Work to complete: Scan the records for the word "between". Report each line where it occurs.

Material for the task:

========

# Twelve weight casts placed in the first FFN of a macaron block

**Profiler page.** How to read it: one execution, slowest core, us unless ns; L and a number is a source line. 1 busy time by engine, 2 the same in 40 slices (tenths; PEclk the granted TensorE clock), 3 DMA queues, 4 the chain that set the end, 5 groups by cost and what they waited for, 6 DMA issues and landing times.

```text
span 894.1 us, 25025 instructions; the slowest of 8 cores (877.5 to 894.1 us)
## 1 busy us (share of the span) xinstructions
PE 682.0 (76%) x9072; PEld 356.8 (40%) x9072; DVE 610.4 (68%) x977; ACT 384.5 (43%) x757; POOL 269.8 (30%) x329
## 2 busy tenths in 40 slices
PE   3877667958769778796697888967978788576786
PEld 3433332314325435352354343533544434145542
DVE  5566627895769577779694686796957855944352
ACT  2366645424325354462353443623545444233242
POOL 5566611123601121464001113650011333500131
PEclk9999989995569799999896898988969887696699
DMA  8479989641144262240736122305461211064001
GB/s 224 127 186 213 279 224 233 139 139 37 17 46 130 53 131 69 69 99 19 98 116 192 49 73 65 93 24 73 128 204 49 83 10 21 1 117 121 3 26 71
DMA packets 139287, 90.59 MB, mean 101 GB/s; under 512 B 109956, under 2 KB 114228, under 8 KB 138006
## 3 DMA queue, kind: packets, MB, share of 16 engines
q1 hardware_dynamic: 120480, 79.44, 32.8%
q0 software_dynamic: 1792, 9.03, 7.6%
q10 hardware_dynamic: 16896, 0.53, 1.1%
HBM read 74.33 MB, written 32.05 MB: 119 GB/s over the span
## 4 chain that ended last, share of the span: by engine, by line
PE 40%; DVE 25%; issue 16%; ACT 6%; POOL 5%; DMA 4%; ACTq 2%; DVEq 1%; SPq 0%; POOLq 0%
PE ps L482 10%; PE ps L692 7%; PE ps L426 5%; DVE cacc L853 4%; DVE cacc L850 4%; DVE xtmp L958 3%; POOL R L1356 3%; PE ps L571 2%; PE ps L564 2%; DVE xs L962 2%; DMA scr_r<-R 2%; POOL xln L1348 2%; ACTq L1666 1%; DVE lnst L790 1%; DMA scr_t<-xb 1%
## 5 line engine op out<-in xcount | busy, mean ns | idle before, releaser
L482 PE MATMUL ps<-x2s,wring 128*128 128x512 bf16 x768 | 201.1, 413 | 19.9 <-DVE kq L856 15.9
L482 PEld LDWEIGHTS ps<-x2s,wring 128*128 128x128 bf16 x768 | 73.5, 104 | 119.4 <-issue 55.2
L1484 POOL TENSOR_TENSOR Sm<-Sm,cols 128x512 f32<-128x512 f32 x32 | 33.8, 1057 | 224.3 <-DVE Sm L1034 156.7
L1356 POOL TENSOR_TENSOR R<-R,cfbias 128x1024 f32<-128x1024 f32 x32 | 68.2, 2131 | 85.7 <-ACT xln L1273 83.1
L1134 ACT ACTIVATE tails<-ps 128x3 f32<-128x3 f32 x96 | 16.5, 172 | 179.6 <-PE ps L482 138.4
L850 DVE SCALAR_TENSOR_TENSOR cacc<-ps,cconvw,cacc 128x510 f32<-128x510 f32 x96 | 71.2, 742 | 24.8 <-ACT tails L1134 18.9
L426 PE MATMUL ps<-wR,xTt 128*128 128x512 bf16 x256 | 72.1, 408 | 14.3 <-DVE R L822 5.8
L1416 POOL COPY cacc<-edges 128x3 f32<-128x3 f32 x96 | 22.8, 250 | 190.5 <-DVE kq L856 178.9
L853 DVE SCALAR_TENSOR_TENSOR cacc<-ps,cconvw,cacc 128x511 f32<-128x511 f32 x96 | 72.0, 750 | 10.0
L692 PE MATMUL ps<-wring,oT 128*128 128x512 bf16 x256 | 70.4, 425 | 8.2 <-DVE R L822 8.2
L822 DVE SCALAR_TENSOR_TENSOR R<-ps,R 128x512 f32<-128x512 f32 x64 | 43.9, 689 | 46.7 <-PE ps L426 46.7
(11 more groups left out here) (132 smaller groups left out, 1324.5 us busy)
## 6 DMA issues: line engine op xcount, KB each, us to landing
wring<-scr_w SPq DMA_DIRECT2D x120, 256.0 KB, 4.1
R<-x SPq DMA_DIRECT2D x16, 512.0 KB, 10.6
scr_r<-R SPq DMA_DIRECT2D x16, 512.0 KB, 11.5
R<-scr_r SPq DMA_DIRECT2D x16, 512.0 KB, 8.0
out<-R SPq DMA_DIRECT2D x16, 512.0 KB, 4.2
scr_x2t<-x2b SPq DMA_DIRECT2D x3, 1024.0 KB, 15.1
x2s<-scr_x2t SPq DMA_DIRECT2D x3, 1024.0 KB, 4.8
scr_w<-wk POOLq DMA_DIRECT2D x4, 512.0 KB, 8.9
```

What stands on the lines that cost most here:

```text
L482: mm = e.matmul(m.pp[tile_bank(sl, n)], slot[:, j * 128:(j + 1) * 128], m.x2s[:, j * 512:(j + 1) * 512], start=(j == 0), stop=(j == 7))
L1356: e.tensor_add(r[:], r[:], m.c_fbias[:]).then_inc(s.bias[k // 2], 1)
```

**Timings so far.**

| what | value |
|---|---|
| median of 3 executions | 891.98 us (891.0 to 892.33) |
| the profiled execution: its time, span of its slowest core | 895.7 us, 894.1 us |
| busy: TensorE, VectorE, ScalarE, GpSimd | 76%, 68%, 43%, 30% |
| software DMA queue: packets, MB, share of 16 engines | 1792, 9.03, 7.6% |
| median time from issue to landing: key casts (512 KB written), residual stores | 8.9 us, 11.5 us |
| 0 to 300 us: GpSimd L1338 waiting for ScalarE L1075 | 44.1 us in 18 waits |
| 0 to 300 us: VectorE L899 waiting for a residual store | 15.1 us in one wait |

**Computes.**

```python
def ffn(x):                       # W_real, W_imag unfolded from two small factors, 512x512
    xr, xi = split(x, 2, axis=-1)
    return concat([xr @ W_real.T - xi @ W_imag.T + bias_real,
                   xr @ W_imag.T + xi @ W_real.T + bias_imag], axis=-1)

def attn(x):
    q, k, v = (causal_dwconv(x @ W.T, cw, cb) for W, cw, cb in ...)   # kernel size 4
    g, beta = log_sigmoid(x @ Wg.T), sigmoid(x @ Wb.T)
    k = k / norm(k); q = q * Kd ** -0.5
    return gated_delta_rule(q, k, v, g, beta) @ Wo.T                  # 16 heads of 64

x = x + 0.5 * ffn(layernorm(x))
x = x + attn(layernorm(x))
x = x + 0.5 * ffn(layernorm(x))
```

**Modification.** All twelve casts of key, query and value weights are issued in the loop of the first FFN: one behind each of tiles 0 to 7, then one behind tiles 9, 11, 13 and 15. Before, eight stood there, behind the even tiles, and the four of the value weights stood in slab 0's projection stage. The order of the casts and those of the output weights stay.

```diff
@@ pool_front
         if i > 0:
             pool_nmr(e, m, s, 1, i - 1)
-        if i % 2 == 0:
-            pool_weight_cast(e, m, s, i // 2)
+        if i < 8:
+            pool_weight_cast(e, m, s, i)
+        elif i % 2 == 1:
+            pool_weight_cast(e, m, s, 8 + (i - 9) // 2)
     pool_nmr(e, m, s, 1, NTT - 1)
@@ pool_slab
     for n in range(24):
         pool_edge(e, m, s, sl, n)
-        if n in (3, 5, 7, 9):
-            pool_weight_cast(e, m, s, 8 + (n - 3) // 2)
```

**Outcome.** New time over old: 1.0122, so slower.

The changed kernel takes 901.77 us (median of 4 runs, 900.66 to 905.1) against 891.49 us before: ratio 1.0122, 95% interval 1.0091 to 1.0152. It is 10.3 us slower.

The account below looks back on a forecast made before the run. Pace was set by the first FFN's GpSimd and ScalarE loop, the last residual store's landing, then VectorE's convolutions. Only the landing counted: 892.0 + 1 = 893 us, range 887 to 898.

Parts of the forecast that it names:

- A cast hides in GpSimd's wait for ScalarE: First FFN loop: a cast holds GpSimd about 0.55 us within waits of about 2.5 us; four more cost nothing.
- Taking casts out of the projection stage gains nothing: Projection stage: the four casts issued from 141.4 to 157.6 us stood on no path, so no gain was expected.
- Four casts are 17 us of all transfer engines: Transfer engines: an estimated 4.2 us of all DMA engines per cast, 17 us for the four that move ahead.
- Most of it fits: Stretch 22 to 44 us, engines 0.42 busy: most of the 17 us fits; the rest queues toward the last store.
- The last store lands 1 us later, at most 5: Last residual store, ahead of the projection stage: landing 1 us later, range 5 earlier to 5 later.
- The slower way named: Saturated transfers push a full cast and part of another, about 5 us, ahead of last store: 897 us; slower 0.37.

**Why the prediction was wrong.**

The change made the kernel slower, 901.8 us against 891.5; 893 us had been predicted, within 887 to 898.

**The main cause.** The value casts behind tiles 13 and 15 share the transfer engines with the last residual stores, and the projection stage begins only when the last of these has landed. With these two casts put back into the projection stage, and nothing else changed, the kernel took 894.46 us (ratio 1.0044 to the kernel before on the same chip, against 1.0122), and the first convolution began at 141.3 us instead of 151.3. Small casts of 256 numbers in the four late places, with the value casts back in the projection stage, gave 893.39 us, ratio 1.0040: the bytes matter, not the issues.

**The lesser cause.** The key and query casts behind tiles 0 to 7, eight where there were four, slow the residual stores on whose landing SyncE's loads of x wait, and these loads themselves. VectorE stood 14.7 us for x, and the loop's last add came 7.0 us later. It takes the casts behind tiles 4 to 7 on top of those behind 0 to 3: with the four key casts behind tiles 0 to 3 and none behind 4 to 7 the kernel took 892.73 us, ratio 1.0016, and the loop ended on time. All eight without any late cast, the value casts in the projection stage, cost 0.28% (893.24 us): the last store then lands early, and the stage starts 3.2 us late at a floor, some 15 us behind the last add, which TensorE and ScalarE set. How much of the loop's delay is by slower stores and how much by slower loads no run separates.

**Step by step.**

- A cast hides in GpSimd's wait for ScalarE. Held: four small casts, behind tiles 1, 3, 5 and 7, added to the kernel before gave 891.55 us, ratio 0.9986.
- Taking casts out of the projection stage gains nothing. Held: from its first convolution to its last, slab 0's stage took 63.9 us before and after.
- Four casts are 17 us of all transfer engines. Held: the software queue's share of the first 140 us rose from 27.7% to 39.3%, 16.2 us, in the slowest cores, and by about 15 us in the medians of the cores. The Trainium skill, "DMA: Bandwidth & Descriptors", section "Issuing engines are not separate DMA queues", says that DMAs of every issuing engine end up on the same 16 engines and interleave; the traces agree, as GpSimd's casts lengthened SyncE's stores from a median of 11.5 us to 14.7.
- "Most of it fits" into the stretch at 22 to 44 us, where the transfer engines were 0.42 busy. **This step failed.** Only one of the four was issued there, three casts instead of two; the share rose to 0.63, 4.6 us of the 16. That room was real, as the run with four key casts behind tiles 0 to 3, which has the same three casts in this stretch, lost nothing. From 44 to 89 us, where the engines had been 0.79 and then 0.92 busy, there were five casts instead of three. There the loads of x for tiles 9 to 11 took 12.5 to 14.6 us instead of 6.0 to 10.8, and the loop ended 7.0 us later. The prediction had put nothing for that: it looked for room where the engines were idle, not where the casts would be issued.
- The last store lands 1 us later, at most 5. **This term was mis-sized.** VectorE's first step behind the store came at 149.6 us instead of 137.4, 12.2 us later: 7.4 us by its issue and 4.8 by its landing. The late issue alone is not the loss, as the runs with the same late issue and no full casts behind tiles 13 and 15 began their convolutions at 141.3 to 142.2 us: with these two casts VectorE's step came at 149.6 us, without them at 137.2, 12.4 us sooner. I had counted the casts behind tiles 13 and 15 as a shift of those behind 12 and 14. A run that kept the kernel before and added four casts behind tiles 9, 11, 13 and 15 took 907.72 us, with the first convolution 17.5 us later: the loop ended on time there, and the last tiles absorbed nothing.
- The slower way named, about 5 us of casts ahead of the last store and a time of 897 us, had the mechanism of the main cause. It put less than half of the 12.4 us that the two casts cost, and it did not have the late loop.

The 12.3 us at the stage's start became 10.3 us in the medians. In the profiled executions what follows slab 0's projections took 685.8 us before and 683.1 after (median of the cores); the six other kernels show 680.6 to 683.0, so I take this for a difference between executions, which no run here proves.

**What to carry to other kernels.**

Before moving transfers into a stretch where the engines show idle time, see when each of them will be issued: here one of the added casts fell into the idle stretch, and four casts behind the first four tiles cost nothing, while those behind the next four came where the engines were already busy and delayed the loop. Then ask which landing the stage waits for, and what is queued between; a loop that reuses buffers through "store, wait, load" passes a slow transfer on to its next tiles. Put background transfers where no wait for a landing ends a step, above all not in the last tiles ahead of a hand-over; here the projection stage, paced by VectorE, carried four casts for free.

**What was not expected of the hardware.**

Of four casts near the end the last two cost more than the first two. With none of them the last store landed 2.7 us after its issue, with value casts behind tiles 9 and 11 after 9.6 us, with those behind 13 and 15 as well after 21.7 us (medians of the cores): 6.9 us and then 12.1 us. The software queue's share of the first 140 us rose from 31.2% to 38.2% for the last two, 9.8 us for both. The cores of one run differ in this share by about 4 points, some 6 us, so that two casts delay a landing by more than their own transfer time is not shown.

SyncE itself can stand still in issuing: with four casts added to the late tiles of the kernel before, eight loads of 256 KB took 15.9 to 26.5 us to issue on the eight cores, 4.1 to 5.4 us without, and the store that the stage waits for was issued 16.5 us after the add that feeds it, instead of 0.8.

========

Response:
The 12.3 us at the stage's start became 10.3 us in the medians. In the profiled executions what follows slab 0's projections took 685.8 us before and 683.1 after (median of the cores); the six other kernels show 680.6 to 683.0, so I take this for a difference between executions, which no run here proves.
Before moving transfers into a stretch where the engines show idle time, see when each of them will be issued: here one of the added casts fell into the idle stretch, and four casts behind the first four tiles cost nothing, while those behind the next four came where the engines were already busy and delayed the loop. Then ask which landing the stage waits for, and what is queued between; a loop that reuses buffers through "store, wait, load" passes a slow transfer on to its next tiles. Put background transfers where no wait for a landing ends a step, above all not in the last tiles ahead of a hand-over; here the projection stage, paced by VectorE, carried four casts for free.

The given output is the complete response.